20 GPGPU nodes, each with two AMD EPYC 7713 “Milan” processors (64 cores per chip) running at 2.0 GHz with 256 MB Shared L3 Cache per chip and 1,024 GB of DDR4-RAM, eight Nvidia A100 (each 40 GB HBM2 @ 1,555 GB/s; HGX board with NVLink; 9.7 TFlop/s in FP64 or 19.5 TFlop/s in FP32), two HDR200 Infiniband HCAs, 25 GbE, and 14 TB on local NVMe SSDs.

18 GPGPU nodes, each with two AMD EPYC 7713 “Milan” processors (64 cores per chip) running at 2.0 GHz with 256 MB Shared L3 Cache per chip and 2,048 GB of DDR4-RAM, eight Nvidia A100 (each 80 GB HBM2 @ 1,555 GB/s; HGX board with NVLink; 9.7 TFlop/s in FP64 or 19.5 TFlop/s in FP32), two HDR200 Infiniband HCAs, 25 GbE, and 14 TB on local NVMe SSDs.
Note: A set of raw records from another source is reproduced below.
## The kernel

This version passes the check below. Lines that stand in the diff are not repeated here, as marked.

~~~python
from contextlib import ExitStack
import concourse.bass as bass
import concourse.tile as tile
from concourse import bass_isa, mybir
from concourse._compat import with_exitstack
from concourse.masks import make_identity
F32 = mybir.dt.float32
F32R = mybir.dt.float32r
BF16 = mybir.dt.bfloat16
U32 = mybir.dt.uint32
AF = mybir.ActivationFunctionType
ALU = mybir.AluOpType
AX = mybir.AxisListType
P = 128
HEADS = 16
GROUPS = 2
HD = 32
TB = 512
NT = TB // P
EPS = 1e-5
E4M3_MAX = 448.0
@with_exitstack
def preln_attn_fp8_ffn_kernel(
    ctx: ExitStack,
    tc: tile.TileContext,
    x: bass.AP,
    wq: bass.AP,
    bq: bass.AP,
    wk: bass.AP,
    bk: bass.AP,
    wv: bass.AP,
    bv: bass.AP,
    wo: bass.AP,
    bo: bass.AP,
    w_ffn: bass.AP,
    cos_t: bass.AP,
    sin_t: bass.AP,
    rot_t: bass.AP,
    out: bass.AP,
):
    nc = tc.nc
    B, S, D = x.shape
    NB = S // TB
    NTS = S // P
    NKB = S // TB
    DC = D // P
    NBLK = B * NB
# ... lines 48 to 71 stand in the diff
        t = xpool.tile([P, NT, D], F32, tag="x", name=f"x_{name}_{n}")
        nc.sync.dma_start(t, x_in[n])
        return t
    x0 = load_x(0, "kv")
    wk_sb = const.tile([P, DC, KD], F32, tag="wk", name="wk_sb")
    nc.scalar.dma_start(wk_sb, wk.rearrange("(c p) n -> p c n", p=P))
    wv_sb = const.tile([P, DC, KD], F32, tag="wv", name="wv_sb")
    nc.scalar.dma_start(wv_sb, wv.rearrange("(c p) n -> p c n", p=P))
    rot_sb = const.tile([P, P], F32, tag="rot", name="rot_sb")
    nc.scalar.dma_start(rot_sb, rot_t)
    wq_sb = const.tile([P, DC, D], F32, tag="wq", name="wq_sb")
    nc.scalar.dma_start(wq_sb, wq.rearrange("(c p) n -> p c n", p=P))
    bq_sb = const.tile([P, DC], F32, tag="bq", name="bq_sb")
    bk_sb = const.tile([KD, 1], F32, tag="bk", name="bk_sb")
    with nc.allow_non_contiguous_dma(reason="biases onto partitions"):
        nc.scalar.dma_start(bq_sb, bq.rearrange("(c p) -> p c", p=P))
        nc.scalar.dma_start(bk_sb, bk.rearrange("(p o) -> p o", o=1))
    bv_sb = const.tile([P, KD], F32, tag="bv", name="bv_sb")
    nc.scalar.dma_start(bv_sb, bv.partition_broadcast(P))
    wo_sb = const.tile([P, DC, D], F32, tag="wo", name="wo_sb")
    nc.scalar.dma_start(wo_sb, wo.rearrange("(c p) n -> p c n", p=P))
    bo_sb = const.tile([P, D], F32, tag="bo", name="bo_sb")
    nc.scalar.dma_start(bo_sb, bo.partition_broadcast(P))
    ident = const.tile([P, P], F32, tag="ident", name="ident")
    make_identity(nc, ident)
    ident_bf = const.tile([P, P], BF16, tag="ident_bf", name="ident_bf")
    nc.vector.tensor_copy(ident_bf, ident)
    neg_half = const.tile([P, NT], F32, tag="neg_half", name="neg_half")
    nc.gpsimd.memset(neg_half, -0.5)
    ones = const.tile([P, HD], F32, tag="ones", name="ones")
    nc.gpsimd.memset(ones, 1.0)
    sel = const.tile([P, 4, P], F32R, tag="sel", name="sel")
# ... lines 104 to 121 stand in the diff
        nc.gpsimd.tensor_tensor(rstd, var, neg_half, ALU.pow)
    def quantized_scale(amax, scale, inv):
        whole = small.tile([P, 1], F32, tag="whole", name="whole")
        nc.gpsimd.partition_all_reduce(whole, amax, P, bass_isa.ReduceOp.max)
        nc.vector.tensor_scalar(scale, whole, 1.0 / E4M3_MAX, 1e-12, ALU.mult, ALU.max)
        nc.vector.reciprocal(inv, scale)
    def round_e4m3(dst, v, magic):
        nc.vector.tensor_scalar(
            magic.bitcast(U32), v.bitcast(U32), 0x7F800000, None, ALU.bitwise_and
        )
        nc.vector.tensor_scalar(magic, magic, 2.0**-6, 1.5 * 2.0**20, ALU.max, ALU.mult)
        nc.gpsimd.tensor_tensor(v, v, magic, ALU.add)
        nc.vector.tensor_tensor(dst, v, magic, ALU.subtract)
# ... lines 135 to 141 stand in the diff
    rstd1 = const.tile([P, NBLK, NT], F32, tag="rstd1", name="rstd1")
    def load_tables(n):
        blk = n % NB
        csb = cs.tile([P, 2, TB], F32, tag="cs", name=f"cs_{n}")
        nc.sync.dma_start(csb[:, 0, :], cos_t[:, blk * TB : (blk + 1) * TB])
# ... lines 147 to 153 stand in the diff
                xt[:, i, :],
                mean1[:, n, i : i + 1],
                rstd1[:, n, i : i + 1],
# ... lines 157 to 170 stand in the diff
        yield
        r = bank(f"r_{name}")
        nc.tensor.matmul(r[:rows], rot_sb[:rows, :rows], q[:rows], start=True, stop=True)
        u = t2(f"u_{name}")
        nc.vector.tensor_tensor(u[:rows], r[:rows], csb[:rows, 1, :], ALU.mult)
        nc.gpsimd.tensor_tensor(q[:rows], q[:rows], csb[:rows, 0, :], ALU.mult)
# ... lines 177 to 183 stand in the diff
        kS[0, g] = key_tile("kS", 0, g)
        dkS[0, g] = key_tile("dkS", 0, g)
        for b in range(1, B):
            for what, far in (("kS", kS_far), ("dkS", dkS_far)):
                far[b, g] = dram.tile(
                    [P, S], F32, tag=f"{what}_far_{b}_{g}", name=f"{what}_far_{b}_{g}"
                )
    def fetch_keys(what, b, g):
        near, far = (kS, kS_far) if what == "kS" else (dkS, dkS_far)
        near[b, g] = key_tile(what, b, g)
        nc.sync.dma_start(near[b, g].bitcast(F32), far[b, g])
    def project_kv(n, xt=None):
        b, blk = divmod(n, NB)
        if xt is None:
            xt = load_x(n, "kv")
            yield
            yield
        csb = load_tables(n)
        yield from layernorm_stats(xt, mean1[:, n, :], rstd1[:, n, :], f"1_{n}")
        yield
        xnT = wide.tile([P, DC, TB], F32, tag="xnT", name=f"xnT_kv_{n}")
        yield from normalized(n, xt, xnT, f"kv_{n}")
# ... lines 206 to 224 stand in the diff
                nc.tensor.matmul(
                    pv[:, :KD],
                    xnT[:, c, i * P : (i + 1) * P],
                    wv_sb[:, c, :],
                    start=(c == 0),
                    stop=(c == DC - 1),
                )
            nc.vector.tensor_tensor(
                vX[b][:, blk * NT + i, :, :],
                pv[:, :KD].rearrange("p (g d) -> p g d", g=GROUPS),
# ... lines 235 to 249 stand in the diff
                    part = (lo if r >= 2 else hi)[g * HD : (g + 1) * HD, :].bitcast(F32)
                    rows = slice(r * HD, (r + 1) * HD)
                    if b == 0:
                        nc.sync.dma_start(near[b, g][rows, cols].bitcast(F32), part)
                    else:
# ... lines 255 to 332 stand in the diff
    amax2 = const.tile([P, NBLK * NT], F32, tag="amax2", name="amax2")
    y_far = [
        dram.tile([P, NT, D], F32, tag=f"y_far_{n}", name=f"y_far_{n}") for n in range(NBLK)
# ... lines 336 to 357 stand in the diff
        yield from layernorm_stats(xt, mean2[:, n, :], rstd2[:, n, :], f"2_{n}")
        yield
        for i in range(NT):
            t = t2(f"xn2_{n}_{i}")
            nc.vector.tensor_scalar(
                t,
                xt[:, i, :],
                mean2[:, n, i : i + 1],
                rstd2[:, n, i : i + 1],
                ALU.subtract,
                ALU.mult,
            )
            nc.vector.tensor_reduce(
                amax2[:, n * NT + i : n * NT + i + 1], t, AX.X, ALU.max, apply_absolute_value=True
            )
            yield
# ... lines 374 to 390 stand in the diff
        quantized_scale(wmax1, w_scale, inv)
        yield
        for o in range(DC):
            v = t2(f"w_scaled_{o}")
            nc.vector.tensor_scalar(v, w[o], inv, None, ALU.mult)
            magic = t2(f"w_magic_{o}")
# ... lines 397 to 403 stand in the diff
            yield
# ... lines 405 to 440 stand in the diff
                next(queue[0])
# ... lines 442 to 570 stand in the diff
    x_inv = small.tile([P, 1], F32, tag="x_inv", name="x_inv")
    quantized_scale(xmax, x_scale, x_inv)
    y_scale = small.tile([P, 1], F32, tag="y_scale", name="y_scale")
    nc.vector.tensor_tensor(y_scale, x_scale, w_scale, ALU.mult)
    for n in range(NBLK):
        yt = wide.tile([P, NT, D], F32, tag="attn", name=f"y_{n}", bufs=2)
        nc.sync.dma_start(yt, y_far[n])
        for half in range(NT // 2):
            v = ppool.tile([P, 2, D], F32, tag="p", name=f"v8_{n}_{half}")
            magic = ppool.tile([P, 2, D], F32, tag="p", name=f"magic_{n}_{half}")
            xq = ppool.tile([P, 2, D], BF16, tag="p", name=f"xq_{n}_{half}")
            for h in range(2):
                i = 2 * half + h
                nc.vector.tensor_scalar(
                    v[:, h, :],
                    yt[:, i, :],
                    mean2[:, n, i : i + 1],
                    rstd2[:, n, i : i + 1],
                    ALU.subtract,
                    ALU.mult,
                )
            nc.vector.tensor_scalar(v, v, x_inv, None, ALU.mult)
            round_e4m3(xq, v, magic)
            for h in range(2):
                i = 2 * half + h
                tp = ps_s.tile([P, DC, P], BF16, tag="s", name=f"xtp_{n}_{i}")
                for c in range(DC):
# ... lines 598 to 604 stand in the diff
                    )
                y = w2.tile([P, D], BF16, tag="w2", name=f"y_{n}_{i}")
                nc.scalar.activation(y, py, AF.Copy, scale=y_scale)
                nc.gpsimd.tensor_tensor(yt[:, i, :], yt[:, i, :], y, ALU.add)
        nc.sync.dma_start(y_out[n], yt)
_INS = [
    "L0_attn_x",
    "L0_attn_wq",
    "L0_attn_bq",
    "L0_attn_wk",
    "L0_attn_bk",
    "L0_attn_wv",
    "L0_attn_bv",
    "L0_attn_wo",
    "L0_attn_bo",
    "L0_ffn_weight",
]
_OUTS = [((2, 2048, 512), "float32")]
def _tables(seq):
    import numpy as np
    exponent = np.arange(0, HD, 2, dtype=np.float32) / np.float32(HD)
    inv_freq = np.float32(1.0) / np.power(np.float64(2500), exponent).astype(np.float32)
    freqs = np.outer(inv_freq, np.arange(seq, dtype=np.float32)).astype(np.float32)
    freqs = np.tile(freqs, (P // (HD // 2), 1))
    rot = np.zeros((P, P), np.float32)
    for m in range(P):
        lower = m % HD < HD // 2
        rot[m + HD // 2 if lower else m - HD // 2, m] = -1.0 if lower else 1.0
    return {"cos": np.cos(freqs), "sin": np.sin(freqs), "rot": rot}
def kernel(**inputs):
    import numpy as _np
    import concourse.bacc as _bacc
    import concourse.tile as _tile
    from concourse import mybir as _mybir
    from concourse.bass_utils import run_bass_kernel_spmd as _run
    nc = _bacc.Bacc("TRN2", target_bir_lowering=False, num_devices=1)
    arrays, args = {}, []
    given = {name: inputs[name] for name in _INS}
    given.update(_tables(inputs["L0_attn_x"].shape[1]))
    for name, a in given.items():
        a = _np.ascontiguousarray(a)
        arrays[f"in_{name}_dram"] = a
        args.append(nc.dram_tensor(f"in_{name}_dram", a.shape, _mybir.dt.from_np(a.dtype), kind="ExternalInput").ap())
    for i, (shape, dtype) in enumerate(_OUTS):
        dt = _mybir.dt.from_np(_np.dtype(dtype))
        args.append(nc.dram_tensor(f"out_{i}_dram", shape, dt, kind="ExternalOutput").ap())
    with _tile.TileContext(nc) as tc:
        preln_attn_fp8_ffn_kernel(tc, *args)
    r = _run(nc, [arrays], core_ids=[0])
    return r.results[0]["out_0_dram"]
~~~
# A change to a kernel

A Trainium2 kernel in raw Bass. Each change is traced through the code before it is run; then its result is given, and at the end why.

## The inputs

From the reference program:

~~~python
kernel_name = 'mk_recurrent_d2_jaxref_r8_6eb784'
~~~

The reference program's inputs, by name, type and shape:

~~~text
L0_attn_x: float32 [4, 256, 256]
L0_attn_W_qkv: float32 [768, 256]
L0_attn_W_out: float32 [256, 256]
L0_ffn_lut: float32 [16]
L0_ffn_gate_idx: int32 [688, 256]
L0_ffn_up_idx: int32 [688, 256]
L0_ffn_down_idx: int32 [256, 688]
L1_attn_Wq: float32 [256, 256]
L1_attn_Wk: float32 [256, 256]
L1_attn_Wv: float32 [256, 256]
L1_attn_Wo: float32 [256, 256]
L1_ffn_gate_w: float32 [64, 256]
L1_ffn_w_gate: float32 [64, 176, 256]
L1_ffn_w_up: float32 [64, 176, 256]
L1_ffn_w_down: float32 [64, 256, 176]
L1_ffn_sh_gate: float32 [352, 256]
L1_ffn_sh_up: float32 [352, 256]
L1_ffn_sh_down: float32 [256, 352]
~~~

44 GPGPU nodes, each with two AMD EPYC 7713 “Milan” processors (64 cores per chip) running at 2.0 GHz with 256 MB Shared L3Cache per chip, 512 GB of DDR4-RAM, eight Nvidia A40 (each with 48 GB DDR6 @ 696 GB/s; 37.42 TFlop/s in FP32), 25 GbE, and 7 TB on local NVMe SSDs.

Linpack Performance

4.030 PFlop/s

Fritz (installed 2021/2022; extended 2023)
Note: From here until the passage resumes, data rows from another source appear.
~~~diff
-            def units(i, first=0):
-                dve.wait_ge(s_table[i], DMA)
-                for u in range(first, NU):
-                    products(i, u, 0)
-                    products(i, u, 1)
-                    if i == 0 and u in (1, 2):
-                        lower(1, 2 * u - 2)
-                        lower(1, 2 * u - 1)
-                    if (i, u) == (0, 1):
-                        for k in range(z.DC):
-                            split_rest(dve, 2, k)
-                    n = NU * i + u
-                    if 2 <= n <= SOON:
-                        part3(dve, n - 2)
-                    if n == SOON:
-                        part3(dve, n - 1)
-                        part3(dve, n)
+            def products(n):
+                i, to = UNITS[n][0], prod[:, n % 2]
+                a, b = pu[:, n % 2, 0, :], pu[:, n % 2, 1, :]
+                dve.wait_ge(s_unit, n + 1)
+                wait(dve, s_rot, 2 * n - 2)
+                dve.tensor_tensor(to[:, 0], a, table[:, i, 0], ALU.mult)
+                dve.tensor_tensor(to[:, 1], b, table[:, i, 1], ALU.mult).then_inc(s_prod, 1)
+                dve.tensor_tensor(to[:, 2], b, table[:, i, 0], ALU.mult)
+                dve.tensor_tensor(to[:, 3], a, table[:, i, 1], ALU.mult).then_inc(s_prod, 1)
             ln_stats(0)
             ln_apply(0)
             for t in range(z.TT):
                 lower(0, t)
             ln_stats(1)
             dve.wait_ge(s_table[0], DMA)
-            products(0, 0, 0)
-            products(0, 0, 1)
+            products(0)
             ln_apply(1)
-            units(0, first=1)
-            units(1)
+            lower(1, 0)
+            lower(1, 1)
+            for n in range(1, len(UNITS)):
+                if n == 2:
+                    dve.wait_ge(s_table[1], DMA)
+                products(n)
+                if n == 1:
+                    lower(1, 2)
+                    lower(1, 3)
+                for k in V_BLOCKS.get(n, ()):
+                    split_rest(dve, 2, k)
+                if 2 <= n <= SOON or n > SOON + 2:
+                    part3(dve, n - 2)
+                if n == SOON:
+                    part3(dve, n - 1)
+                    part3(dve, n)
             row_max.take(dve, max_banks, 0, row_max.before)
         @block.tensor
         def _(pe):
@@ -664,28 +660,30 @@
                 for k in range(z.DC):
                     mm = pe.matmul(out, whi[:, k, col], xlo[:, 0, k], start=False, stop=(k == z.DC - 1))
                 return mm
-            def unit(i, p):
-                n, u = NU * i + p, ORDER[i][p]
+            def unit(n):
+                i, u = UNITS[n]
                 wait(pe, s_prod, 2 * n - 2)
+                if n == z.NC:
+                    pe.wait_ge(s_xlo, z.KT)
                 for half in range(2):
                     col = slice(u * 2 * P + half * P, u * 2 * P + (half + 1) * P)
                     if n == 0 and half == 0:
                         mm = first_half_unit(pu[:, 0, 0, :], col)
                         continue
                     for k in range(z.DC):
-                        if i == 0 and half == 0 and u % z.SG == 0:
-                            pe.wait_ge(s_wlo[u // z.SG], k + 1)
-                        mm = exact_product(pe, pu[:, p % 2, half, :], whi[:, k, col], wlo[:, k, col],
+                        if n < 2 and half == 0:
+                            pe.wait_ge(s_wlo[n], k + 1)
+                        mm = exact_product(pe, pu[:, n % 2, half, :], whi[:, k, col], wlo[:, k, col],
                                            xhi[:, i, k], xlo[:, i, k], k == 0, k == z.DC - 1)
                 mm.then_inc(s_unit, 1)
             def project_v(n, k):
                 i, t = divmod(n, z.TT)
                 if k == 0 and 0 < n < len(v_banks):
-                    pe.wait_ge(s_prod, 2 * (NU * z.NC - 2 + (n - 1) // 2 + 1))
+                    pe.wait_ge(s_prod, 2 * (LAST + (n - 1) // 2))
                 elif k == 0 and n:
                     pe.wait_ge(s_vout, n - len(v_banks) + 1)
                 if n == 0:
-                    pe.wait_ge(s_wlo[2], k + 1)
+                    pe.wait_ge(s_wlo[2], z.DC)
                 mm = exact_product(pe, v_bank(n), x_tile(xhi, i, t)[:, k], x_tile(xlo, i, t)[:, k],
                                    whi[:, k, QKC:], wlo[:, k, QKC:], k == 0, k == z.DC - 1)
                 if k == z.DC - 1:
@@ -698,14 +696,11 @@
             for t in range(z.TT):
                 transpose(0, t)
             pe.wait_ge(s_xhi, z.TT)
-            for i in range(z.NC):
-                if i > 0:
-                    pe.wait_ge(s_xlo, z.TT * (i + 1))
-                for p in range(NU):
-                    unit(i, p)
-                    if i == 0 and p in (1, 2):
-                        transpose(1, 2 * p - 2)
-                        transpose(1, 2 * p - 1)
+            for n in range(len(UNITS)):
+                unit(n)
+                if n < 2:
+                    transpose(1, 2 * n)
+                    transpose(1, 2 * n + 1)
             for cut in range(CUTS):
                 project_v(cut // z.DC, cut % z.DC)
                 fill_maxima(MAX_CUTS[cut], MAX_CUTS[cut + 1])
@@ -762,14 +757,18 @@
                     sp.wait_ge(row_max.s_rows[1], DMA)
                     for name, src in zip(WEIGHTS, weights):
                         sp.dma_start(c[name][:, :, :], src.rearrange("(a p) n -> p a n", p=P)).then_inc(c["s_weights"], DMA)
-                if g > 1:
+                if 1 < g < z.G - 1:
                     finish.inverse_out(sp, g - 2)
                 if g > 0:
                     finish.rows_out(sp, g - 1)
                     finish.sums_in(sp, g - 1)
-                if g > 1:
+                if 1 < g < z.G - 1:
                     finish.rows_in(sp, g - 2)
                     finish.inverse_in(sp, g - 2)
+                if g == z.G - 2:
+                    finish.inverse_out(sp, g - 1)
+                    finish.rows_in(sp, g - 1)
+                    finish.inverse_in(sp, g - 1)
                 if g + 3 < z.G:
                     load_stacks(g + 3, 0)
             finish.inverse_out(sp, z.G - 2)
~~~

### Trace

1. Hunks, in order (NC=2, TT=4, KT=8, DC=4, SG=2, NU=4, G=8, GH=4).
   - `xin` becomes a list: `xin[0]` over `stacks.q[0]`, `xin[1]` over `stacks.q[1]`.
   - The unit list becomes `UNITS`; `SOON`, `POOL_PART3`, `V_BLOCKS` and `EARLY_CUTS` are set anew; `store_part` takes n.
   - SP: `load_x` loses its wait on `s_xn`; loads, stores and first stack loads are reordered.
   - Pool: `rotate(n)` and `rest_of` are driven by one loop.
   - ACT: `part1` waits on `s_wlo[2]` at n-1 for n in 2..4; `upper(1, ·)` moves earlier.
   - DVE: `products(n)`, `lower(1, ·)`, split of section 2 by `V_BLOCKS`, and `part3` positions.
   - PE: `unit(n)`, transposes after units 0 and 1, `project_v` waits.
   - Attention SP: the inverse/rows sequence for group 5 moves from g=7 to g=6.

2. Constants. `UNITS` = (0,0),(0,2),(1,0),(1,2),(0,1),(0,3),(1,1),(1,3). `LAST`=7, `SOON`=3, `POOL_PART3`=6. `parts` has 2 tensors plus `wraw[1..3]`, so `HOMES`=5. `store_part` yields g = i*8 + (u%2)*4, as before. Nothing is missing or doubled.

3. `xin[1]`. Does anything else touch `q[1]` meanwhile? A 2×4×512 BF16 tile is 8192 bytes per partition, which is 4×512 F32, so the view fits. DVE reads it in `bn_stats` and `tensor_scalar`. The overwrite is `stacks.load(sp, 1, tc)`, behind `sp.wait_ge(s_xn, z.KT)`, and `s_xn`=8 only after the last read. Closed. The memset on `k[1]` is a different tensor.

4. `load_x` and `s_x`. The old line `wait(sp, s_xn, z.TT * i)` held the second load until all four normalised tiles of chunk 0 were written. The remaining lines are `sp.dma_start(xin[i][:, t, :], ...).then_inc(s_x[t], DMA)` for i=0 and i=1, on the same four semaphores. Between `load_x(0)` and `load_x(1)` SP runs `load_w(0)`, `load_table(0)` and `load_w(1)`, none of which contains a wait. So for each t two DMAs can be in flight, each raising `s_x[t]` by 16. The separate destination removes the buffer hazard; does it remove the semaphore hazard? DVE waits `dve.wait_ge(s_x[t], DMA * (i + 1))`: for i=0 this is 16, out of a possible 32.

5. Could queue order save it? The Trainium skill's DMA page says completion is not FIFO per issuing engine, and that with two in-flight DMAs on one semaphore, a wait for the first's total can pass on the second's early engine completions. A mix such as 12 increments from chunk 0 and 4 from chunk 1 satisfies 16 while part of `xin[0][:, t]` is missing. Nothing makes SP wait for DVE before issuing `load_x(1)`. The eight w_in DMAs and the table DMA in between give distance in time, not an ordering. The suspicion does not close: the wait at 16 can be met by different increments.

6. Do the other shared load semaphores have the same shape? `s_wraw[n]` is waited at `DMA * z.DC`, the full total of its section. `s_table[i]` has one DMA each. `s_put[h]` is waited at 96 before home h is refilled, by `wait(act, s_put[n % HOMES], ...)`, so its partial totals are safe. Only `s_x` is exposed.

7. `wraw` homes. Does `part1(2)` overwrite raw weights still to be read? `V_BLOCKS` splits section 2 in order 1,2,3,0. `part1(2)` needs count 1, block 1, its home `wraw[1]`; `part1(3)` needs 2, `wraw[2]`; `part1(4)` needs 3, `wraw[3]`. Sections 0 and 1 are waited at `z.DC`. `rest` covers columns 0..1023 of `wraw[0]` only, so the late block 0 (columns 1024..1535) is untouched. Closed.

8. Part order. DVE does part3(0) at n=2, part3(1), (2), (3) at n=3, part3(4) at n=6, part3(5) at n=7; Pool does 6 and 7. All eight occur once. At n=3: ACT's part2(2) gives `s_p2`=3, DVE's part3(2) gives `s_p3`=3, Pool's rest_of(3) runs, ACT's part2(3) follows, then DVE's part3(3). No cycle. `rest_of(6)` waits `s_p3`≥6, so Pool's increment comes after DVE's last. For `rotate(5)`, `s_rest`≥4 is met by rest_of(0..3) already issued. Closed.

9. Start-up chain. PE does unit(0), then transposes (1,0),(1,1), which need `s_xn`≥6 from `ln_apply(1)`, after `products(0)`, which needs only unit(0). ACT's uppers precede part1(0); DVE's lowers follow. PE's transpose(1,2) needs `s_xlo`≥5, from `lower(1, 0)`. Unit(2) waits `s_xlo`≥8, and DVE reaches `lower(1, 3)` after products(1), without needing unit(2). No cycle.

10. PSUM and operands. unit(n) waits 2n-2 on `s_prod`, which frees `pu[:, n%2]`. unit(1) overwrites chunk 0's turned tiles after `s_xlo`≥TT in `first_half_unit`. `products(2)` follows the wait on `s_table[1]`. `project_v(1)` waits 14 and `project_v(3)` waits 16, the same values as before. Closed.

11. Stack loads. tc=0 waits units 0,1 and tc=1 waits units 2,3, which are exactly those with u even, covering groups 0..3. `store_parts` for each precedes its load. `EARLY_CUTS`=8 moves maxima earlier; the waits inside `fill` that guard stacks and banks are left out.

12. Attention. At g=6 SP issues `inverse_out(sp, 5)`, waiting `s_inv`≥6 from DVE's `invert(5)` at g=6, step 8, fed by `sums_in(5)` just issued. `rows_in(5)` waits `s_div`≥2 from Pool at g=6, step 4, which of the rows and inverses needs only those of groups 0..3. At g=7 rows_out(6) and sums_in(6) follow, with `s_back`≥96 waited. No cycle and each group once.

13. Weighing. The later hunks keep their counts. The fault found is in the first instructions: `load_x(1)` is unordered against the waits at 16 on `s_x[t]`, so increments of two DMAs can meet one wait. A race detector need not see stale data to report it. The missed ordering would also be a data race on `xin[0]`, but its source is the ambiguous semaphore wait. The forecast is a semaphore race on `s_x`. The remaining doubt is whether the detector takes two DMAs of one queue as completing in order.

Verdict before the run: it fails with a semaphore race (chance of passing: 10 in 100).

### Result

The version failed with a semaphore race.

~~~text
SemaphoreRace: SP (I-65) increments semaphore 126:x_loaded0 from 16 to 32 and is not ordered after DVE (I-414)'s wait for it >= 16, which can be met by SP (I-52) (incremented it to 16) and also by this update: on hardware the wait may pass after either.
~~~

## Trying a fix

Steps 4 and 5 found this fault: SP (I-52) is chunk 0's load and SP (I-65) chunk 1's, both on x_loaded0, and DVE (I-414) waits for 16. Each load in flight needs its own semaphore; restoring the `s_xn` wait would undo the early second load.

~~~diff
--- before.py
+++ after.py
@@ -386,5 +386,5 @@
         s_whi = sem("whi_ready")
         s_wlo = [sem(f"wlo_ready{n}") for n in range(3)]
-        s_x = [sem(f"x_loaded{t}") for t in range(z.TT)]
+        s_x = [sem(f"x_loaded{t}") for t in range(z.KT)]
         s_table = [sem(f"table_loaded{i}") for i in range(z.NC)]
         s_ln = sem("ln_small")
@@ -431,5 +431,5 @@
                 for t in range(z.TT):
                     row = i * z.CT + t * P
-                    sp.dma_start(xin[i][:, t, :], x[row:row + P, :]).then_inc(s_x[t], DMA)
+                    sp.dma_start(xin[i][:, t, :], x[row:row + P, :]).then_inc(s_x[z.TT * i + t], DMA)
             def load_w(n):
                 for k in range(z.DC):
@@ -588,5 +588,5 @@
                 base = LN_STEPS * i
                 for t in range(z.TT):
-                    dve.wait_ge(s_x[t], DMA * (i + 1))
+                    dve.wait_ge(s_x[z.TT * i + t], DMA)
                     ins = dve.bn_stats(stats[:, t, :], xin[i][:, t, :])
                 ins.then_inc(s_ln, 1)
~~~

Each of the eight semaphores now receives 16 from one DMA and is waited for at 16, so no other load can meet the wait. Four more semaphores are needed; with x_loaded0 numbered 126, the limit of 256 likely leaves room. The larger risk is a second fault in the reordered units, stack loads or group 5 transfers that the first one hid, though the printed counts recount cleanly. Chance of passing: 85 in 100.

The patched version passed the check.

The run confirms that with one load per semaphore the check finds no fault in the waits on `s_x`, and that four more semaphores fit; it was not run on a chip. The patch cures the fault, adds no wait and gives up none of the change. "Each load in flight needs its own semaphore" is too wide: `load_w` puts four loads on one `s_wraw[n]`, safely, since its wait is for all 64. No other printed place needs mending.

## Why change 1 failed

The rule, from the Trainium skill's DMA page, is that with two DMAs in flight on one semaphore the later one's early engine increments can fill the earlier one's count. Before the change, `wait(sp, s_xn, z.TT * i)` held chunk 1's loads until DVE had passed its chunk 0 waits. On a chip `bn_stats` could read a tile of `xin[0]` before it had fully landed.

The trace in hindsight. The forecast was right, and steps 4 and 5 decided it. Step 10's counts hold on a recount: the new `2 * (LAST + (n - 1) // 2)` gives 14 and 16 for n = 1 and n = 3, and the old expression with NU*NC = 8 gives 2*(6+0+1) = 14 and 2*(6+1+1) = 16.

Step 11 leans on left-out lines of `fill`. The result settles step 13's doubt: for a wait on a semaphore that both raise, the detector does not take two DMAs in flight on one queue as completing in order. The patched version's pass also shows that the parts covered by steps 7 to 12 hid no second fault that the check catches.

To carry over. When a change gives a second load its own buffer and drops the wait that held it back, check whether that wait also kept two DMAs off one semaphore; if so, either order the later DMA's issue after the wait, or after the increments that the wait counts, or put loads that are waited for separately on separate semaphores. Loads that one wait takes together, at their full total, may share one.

Nodes	992 compute nodes, each with two Intel Xeon Platinum 8360Y “Ice Lake” chips (36 cores per chip), running at 2.4 GHz with 54 MB Shared L3 Cache per chip and 256 GB of DDR4-RAM. Additionally 64 huge-memory compute nodes, each with two Intel Xeon Platinum 8470 “Sapphire Rapids” processors (52 cores per chip), running at a base frequency of 2.0 GHz and 105 MB Shared L3 cache per chip. 48 of these nodes have 1 TB of DDR5 RAM, while 16 of these nodes even have 2 TB of DDR5 RAM.
Parallel file system	Lustre-based parallel filesystem with a capacity of about 3,5 PB and an aggregated parallel I/O bandwidth of > 20 GB/s.
Network	Blocking HDR100 Infiniband with up to 100 GBit/s bandwidth per link and direction.
Linpack Performance	3.578 PFlop/s

Meggie (installed 2017)

Nodes	728 compute nodes, each with two Intel Xeon E5-2630v4 „Broadwell“ chips (10 cores per chip) running at 2.2 GHz with 25 MB Shared Cache per chip and 64 GB of RAM.
Parallel file system	Lustre-based parallel filesystem with a capacity of almost 1 PB and an aggregated parallel I/O bandwidth of > 9000 MB/s.
Network	Intel OmniPath interconnect with up to 100 GBit/s bandwidth per link and direction.
Linpack Performance	481 TFlop/s

Emmy (EOL; 2013-2022)

Nodes	560 compute nodes, each with two Xeon 2660v2 „Ivy Bridge“ chips (10 cores per chip + SMT) running at 2.2 GHz with 25 MB Shared Cache per chip and 64 GB of RAM
Parallel file system	LXFS with a capacity of 400 TB and an aggregated parallel I/O bandwidth of > 7000 MB/s
Network	Fat-tree Infiniband interconnect fabric with 40 GBit/s bandwidth per link and direction
Linpack Performance	191 TFlop/s

Testcluster

For the evaluation of microarchitectures and research purposes we also maintain a cluster of test machines. We try to always have at least one machine of every relevant architecture in HPC. Currently all recent Intel processor generations are available. Frequently we also get early access prototypes for benchmarking.